Would you please copy each line of the listing that mentions "PART"?

──────────────────────────────

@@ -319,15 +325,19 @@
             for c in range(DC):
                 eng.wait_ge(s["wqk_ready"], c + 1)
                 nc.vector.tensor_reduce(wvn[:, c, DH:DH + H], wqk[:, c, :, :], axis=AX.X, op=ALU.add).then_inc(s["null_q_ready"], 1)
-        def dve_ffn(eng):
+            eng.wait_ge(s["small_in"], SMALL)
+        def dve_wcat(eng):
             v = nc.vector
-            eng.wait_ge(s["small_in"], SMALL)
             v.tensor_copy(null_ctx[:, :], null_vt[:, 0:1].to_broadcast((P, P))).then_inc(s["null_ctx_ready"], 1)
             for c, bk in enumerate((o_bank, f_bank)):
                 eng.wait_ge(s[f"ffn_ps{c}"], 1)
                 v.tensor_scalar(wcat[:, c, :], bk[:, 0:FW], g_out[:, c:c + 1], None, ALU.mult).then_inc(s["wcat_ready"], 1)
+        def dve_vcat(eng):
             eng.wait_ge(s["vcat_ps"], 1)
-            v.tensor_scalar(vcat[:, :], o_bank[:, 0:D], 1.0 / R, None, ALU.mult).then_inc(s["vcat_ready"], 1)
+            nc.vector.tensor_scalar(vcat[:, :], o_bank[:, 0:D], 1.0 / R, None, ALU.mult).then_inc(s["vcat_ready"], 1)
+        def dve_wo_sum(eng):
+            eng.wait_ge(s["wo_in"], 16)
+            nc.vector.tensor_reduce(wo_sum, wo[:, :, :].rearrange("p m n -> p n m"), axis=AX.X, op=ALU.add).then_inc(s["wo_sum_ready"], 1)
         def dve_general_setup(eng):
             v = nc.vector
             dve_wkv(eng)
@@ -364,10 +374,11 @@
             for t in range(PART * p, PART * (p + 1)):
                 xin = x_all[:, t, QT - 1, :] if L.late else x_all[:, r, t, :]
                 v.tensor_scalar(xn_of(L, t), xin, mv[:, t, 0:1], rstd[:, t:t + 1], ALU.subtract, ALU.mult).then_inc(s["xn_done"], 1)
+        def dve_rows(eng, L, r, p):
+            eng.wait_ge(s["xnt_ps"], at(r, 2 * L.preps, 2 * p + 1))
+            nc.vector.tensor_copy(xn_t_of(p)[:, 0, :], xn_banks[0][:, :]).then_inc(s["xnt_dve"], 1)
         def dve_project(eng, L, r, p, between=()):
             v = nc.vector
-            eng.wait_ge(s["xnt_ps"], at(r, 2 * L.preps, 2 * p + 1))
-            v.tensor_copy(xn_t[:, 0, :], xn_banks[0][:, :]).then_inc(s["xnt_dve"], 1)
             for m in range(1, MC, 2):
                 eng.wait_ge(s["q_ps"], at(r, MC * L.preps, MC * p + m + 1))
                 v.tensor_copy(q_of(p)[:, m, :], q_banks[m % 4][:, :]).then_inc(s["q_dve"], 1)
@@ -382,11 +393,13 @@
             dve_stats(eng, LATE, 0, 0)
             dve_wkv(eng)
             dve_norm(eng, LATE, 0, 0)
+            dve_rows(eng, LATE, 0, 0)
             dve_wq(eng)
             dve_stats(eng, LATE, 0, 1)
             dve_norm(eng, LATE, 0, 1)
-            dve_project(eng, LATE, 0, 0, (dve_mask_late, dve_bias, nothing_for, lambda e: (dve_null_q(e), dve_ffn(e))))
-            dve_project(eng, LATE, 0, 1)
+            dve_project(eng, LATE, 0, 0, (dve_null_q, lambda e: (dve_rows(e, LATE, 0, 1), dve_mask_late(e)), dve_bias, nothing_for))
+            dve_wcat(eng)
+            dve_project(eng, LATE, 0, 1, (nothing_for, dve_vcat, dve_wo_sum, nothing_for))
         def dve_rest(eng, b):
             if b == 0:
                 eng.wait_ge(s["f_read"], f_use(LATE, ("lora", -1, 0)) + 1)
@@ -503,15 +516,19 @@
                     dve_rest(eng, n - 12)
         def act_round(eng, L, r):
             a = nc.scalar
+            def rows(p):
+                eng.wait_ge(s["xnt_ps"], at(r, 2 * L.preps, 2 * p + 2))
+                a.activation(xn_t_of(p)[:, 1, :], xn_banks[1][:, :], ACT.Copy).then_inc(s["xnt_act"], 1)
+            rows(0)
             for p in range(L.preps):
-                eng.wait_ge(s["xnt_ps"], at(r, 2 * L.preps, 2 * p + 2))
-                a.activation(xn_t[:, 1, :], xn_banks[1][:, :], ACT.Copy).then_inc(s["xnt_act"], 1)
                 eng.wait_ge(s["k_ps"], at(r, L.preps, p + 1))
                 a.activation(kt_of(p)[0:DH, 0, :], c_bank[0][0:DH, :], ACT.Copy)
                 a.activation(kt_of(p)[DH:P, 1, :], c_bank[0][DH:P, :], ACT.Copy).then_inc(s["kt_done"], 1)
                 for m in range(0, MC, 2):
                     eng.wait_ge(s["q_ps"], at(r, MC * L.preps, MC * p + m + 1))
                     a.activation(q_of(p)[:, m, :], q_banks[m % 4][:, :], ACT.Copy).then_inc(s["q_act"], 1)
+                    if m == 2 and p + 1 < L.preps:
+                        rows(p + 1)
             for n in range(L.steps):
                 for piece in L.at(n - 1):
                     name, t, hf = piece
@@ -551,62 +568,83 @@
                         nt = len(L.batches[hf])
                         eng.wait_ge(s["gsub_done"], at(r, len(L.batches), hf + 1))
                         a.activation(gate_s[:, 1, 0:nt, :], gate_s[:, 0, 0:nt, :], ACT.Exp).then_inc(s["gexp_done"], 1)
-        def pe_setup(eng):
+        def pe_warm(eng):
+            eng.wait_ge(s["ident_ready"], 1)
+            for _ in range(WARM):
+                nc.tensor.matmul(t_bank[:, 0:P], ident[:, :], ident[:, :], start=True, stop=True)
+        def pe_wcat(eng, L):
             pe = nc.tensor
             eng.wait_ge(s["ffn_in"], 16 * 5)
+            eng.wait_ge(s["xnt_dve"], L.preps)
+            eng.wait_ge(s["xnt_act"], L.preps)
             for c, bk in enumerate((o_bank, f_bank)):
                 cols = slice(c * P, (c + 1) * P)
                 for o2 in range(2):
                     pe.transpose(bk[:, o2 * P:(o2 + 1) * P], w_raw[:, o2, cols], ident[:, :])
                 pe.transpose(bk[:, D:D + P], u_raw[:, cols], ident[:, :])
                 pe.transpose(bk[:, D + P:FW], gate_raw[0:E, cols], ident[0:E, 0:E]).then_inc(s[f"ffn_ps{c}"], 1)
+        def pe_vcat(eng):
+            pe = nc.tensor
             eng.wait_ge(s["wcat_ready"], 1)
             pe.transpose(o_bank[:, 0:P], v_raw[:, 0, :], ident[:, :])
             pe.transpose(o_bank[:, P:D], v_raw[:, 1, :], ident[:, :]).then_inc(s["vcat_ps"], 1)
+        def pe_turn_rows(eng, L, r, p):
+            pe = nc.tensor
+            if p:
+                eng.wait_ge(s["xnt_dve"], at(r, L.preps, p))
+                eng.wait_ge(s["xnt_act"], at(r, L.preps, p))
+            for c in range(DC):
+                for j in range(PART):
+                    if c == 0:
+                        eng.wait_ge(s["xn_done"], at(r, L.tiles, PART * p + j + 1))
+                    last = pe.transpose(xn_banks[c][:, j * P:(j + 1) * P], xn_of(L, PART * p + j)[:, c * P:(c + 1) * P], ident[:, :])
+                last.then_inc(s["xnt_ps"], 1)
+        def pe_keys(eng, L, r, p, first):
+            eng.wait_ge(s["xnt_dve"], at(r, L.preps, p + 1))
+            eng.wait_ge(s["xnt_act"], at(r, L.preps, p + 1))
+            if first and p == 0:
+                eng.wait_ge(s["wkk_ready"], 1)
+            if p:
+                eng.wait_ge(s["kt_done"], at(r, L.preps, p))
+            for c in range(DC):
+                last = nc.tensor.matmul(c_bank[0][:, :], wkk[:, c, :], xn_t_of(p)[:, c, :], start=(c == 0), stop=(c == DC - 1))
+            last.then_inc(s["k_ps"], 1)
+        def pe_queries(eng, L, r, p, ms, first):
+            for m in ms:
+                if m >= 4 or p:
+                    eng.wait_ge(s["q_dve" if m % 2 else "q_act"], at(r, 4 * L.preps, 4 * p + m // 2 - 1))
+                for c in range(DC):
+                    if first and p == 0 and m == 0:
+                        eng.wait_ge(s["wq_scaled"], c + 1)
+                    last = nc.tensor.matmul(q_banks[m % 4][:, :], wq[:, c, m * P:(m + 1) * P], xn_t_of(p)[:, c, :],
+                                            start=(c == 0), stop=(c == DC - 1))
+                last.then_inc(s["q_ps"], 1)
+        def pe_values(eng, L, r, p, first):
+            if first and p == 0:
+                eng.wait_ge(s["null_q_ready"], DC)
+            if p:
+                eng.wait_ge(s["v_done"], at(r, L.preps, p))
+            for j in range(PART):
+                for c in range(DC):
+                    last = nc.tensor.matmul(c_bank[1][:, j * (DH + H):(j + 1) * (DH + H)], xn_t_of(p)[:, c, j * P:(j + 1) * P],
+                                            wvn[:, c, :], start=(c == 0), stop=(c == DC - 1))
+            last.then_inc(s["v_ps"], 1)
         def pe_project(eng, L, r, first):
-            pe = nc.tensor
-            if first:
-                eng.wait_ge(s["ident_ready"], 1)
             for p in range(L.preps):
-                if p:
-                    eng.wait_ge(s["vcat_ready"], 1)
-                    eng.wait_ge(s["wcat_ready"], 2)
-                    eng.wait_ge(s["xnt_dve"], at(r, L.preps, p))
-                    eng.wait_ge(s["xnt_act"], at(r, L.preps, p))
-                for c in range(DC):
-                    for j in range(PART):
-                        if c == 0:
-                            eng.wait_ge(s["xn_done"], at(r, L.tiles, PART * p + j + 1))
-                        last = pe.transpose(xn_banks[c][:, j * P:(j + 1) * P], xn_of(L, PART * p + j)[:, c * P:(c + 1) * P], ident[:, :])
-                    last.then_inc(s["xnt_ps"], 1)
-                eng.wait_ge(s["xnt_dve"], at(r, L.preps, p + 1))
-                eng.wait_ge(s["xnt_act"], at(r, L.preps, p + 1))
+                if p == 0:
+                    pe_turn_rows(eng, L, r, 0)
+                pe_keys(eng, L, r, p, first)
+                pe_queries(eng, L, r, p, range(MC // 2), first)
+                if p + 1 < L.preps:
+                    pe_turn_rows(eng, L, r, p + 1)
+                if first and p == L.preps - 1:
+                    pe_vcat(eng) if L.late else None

──────────────────────────────

§ **RESPONSE TO THE TASK**
             for t in range(PART * p, PART * (p + 1)):
+                for j in range(PART):
+                        eng.wait_ge(s["xn_done"], at(r, L.tiles, PART * p + j + 1))
+                    last = pe.transpose(xn_banks[c][:, j * P:(j + 1) * P], xn_of(L, PART * p + j)[:, c * P:(c + 1) * P], ident[:, :])
+            for j in range(PART):
-                    for j in range(PART):
-                            eng.wait_ge(s["xn_done"], at(r, L.tiles, PART * p + j + 1))
-                        last = pe.transpose(xn_banks[c][:, j * P:(j + 1) * P], xn_of(L, PART * p + j)[:, c * P:(c + 1) * P], ident[:, :])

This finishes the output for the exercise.